What is being asked: Below are lines of data, and only some are wanted. Please repeat exactly those from the line that has "## The kernel before" through the line that has "The kernel has".

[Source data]
+++++

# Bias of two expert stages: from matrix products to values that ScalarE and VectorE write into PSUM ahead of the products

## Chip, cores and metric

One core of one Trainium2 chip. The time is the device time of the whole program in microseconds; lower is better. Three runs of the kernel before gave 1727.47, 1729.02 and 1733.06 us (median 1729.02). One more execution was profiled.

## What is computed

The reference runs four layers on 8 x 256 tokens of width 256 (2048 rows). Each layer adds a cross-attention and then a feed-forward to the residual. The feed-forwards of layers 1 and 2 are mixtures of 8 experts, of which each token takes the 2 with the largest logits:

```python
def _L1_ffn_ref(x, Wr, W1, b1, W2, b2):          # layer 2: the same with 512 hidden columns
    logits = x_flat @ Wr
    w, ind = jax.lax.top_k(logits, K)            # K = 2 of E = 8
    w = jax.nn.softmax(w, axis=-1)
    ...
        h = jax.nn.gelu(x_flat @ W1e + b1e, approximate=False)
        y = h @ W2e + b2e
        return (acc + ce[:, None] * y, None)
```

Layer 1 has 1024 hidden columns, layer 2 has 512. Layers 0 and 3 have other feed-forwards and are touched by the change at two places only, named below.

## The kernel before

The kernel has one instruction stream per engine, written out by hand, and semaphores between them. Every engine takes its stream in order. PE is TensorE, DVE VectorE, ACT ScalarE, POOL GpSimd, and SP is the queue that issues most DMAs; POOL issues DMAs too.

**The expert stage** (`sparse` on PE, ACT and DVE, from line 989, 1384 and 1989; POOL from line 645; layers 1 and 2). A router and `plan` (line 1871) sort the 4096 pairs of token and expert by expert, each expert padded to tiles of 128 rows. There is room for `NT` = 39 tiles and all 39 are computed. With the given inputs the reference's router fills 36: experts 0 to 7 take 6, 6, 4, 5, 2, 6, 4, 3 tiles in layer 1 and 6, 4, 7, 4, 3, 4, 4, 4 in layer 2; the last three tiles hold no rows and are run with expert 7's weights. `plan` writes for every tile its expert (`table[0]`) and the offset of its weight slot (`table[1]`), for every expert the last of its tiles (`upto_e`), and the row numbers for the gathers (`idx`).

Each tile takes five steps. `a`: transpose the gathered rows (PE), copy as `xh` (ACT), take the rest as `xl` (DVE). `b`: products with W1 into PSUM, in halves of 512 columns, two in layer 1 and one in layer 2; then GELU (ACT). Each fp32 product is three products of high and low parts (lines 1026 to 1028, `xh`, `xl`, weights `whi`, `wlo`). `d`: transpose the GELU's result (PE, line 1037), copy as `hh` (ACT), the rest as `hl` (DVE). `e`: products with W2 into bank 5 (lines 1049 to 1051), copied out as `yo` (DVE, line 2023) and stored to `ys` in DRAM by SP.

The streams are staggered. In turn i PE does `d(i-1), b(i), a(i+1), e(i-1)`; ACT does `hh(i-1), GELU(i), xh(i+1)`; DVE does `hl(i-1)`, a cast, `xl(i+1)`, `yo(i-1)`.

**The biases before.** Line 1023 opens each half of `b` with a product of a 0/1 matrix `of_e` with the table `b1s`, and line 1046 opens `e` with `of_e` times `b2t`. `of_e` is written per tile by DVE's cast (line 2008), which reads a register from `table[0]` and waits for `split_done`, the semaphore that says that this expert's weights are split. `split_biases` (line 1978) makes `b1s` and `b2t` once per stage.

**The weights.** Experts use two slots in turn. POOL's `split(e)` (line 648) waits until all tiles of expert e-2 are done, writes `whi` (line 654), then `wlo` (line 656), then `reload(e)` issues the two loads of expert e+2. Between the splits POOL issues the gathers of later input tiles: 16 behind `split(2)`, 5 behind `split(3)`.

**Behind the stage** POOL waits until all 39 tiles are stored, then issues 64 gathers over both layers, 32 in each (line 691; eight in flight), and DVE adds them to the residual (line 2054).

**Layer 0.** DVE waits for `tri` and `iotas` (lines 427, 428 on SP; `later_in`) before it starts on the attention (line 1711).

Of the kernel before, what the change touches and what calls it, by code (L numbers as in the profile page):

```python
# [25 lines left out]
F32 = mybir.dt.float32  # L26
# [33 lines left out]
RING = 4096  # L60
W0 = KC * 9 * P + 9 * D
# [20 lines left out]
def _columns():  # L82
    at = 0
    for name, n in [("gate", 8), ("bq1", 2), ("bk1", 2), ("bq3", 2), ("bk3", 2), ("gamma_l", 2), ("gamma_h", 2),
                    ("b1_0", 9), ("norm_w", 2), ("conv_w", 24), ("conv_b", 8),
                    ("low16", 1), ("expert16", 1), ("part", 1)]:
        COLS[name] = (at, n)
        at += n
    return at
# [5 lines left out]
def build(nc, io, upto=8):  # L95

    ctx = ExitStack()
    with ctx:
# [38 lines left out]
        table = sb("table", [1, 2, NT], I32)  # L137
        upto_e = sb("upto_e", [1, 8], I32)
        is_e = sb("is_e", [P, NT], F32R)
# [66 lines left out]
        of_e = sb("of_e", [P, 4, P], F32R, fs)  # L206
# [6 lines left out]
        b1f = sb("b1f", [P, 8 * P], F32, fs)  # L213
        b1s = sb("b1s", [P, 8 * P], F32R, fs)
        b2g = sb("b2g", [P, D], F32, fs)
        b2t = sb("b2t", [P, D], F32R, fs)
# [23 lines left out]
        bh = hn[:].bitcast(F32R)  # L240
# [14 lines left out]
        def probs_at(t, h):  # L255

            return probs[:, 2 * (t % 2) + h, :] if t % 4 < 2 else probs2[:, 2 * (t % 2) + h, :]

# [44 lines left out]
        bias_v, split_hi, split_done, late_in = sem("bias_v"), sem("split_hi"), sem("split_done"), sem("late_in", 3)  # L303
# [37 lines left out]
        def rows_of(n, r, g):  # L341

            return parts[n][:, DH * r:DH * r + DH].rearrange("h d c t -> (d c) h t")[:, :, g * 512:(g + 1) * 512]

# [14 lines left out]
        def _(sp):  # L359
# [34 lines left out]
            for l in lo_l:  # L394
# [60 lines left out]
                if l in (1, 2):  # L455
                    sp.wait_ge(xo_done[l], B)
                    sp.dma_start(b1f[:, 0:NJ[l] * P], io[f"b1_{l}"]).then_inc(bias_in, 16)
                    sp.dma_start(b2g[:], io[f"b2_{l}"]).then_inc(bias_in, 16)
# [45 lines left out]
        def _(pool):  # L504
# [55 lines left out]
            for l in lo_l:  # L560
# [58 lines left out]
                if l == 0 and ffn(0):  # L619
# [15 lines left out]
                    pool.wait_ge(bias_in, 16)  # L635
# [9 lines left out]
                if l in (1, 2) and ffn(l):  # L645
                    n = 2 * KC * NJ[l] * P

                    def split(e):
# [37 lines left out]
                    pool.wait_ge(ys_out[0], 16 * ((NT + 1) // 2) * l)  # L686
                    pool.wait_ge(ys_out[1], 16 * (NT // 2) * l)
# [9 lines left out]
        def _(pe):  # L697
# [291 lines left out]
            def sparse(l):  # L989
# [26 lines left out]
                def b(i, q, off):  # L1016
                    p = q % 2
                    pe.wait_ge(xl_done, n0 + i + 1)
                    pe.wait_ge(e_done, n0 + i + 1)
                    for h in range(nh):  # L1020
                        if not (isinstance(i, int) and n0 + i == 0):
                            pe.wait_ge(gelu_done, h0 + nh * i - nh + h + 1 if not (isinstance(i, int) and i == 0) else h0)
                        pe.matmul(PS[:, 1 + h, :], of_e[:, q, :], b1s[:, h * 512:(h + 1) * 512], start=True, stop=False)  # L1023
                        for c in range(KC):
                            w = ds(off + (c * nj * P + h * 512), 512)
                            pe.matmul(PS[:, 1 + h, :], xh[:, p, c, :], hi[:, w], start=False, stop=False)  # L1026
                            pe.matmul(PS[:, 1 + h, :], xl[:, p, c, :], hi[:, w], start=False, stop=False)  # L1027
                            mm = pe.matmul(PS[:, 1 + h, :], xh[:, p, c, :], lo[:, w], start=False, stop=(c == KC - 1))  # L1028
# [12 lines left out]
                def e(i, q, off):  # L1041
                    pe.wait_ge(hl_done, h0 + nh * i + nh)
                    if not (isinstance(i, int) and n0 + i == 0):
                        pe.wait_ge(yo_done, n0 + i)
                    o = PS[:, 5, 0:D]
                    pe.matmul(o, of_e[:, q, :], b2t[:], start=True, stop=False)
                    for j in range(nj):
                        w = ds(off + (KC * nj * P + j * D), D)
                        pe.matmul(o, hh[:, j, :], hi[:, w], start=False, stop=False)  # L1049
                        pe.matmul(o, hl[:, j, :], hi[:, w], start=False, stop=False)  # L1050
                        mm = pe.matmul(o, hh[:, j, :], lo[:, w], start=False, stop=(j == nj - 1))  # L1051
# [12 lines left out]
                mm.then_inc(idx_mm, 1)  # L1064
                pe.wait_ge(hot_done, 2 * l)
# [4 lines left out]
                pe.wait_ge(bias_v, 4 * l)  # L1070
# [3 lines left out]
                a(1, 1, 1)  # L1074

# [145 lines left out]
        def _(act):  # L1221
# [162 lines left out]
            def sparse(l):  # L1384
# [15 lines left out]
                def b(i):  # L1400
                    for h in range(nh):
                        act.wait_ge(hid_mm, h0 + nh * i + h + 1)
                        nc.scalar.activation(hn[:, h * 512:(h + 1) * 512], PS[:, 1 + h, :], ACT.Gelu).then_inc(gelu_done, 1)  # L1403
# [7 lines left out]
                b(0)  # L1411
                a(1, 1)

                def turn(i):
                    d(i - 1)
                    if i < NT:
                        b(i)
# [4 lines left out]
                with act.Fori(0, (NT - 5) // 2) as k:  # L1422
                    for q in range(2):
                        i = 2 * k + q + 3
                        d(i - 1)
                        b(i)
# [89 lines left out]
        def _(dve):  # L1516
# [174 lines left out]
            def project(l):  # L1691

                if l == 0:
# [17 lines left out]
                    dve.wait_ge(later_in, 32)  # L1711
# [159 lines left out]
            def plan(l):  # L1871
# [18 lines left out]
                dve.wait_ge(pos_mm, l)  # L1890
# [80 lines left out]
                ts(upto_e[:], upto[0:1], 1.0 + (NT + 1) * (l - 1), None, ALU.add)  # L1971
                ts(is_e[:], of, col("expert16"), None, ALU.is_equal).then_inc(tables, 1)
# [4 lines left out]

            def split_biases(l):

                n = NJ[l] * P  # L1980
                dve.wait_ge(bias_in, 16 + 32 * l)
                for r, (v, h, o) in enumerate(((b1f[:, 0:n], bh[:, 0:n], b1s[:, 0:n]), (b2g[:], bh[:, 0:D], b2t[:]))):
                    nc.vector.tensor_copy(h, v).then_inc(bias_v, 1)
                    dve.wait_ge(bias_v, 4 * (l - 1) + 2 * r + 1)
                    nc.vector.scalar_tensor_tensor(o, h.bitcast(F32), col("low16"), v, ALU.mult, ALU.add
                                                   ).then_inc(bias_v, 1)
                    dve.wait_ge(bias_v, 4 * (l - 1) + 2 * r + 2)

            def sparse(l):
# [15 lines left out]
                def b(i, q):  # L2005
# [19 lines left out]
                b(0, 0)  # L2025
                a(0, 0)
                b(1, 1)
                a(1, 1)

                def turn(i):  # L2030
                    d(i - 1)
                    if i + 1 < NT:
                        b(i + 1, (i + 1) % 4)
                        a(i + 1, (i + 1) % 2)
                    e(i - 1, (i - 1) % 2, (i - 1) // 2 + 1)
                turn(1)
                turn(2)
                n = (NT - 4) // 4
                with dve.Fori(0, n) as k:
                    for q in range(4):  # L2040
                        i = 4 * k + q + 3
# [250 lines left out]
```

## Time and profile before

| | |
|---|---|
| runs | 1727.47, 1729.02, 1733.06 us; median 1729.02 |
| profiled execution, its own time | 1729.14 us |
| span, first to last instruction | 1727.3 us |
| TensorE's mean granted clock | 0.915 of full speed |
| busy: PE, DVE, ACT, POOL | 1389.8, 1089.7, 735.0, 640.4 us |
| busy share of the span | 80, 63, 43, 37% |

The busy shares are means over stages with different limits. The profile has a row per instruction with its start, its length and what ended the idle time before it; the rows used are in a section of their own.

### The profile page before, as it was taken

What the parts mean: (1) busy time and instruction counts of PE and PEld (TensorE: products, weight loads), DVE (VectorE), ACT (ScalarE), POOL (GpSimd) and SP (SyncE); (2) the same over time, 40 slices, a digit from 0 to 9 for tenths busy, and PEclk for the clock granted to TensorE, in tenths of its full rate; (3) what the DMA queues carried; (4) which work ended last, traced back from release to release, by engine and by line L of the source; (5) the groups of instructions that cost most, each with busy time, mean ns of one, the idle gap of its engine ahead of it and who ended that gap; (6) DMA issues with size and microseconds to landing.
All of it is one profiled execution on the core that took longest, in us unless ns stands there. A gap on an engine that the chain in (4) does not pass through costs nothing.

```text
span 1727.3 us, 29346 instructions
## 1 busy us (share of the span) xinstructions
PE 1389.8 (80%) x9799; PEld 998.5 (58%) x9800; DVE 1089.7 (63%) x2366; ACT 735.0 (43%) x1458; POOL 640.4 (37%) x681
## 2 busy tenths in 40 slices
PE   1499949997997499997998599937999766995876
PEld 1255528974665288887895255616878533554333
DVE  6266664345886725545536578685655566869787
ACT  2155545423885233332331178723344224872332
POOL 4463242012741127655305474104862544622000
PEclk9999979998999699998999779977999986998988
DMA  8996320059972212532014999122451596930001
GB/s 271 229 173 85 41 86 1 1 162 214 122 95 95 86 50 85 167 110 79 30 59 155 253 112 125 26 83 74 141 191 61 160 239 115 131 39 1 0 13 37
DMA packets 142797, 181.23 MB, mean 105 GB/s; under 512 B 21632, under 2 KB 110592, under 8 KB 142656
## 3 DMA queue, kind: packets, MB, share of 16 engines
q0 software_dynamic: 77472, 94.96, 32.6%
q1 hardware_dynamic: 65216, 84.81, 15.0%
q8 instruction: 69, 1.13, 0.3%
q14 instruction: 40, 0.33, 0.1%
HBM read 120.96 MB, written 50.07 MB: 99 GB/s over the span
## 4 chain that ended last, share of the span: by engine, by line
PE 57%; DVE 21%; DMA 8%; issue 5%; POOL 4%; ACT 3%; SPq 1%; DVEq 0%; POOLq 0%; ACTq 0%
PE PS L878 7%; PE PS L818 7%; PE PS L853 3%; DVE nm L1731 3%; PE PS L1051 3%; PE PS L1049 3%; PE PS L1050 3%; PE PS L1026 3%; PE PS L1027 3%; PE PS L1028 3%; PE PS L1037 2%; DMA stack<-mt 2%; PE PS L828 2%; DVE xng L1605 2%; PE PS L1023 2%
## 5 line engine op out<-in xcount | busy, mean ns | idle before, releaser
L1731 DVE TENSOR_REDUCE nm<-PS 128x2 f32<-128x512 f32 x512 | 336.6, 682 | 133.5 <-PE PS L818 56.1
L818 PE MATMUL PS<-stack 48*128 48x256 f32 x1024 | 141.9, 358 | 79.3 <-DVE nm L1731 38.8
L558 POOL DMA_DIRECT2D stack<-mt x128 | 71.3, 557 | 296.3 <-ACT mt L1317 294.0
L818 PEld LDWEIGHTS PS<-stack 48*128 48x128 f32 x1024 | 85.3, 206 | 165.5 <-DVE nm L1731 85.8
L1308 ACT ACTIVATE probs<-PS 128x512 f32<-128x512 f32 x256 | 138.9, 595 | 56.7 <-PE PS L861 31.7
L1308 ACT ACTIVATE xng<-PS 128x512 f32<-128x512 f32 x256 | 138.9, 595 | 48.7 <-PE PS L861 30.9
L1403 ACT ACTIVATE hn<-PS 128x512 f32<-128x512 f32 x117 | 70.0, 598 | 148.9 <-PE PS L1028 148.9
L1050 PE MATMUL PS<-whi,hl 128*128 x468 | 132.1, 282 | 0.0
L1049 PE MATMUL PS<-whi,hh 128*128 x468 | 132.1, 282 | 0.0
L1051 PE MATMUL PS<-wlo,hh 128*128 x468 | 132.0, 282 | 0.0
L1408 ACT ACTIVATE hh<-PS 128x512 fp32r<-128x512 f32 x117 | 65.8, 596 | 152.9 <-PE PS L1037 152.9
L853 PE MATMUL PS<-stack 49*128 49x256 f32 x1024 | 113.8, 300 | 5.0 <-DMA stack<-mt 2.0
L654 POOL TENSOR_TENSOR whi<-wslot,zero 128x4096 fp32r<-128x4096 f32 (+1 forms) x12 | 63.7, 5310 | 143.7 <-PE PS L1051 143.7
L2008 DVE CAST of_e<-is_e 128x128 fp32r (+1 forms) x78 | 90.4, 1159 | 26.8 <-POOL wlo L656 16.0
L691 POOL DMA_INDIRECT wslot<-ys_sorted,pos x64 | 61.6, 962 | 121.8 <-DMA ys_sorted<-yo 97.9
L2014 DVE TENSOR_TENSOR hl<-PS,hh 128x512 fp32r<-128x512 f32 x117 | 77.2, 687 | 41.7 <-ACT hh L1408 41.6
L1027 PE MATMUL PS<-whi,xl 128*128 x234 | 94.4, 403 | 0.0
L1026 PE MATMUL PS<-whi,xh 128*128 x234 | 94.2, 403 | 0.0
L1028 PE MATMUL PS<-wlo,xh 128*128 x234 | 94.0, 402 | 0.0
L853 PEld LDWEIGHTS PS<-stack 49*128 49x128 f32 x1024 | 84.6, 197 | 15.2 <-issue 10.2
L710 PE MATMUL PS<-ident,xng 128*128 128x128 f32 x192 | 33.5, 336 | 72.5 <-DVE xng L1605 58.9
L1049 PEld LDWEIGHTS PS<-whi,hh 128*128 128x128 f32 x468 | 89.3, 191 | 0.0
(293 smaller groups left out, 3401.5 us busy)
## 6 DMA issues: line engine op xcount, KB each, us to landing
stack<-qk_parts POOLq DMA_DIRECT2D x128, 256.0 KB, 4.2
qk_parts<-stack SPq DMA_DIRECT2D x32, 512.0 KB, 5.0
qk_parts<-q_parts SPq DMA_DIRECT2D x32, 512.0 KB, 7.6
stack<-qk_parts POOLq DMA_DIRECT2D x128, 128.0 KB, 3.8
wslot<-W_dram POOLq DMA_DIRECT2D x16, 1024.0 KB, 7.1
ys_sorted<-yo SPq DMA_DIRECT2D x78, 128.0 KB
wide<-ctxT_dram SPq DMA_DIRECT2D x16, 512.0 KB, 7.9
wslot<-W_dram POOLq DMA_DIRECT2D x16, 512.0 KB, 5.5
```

+++++

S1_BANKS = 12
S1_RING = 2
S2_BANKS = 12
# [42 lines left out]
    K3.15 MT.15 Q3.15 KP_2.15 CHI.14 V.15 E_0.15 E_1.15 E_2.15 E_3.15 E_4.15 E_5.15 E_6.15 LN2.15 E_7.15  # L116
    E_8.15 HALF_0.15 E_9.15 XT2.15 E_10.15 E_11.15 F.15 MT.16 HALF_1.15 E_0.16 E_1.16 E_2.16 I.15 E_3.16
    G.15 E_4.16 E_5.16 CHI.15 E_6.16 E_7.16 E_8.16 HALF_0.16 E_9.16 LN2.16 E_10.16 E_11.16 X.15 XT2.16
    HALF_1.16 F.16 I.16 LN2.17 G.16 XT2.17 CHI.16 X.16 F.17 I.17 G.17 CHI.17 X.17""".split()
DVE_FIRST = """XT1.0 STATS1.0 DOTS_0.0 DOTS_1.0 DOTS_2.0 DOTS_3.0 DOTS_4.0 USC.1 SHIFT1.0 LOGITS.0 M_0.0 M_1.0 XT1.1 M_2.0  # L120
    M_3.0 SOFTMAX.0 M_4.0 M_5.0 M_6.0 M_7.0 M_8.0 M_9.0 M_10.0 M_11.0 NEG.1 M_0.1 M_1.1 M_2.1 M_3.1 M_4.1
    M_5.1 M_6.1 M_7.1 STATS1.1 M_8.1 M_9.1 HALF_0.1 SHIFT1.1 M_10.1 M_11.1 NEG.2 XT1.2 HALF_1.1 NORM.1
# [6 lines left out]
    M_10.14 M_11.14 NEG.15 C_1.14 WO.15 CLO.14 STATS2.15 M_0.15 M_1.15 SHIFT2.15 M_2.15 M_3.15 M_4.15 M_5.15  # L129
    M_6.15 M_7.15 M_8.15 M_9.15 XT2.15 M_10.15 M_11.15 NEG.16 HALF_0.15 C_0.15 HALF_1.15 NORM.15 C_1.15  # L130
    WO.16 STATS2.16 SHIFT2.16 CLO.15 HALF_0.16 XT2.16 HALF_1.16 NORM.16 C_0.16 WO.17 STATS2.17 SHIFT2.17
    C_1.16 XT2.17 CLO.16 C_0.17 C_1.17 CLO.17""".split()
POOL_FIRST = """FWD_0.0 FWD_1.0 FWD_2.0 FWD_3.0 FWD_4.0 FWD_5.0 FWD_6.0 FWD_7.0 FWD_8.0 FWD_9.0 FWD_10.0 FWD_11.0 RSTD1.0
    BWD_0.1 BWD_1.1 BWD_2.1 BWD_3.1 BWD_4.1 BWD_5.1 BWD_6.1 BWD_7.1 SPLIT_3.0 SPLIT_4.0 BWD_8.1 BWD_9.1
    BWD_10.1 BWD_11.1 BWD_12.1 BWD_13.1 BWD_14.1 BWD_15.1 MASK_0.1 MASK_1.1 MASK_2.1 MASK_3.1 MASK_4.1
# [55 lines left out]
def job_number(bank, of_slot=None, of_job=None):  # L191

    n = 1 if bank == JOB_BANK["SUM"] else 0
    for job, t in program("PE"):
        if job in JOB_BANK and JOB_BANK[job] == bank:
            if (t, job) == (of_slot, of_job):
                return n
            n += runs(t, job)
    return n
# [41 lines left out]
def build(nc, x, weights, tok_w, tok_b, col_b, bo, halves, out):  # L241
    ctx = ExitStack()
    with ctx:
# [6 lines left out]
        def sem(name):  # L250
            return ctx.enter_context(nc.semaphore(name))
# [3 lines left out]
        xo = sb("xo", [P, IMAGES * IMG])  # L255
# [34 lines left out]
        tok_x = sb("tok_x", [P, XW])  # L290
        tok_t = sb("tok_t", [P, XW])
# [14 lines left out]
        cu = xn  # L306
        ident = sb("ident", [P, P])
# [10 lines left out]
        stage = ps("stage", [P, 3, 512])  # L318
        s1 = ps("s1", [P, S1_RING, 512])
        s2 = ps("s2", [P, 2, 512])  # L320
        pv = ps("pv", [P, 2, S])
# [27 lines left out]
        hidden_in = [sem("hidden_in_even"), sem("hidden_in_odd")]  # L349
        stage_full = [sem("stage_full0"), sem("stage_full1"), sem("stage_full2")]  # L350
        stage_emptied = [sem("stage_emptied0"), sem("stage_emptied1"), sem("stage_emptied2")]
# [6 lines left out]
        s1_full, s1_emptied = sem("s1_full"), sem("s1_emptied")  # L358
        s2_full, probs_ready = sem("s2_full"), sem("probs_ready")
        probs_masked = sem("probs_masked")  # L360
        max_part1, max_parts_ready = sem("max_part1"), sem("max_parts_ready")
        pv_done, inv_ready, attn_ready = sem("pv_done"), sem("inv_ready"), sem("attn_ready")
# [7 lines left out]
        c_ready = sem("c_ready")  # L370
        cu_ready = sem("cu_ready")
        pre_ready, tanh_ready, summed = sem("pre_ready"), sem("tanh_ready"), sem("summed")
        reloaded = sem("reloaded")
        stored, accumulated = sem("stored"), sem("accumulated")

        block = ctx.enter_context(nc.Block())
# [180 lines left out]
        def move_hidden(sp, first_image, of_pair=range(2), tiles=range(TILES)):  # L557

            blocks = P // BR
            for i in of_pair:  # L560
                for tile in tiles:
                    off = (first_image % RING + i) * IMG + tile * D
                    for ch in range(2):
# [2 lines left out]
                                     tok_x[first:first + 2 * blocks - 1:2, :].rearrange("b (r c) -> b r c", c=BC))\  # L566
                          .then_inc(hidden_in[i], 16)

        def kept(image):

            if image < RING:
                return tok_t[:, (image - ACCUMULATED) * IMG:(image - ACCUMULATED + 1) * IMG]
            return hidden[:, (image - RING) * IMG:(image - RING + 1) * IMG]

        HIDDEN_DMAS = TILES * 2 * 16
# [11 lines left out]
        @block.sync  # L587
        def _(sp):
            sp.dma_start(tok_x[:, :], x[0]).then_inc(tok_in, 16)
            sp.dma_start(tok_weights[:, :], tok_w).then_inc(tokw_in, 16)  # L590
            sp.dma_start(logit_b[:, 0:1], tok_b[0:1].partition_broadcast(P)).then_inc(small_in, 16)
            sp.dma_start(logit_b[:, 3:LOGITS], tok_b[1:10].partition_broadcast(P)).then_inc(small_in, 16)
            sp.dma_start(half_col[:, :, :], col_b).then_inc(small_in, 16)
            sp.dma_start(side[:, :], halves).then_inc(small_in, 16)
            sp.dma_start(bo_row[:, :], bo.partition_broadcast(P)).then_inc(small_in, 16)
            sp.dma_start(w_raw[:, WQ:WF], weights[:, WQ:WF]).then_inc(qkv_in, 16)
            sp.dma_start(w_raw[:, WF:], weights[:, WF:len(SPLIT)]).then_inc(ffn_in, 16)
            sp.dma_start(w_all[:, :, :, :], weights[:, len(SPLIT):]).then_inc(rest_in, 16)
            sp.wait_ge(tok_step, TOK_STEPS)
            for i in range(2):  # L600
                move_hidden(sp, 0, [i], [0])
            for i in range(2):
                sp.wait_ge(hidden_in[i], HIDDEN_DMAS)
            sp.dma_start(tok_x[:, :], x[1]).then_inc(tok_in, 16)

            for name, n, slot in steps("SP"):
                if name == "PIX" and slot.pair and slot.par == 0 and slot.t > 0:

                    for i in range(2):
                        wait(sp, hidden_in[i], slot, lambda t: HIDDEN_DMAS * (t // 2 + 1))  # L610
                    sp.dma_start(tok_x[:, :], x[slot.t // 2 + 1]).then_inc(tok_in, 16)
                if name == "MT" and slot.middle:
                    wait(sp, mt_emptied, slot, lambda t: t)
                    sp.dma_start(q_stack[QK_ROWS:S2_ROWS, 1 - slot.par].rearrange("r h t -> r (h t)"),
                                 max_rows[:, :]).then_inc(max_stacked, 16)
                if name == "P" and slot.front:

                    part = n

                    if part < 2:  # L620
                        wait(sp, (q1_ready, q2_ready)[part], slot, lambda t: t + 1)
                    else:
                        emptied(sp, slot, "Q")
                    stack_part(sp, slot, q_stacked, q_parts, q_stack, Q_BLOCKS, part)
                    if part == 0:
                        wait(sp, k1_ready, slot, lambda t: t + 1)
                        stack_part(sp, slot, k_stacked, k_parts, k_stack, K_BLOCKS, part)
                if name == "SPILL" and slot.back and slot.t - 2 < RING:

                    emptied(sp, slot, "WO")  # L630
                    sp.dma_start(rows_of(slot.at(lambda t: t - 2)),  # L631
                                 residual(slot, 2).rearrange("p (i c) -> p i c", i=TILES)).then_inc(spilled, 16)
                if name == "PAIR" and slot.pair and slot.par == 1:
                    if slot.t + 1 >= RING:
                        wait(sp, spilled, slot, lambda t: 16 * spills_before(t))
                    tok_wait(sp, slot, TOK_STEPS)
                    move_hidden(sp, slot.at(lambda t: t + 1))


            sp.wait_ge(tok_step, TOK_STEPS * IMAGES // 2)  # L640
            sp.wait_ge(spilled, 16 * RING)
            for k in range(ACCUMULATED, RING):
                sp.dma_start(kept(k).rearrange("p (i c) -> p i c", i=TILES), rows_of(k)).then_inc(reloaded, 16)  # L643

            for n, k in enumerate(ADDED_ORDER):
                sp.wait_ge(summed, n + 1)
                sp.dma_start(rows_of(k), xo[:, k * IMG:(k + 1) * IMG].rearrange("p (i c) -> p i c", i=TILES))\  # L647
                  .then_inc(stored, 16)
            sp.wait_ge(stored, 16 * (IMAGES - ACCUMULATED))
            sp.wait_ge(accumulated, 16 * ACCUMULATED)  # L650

+++++

Written reply:
## The kernel before

The kernel has one instruction stream per engine, written out by hand, and semaphores between them. Every engine takes its stream in order. PE is TensorE, DVE VectorE, ACT ScalarE, POOL GpSimd, and SP is the queue that issues most DMAs; POOL issues DMAs too.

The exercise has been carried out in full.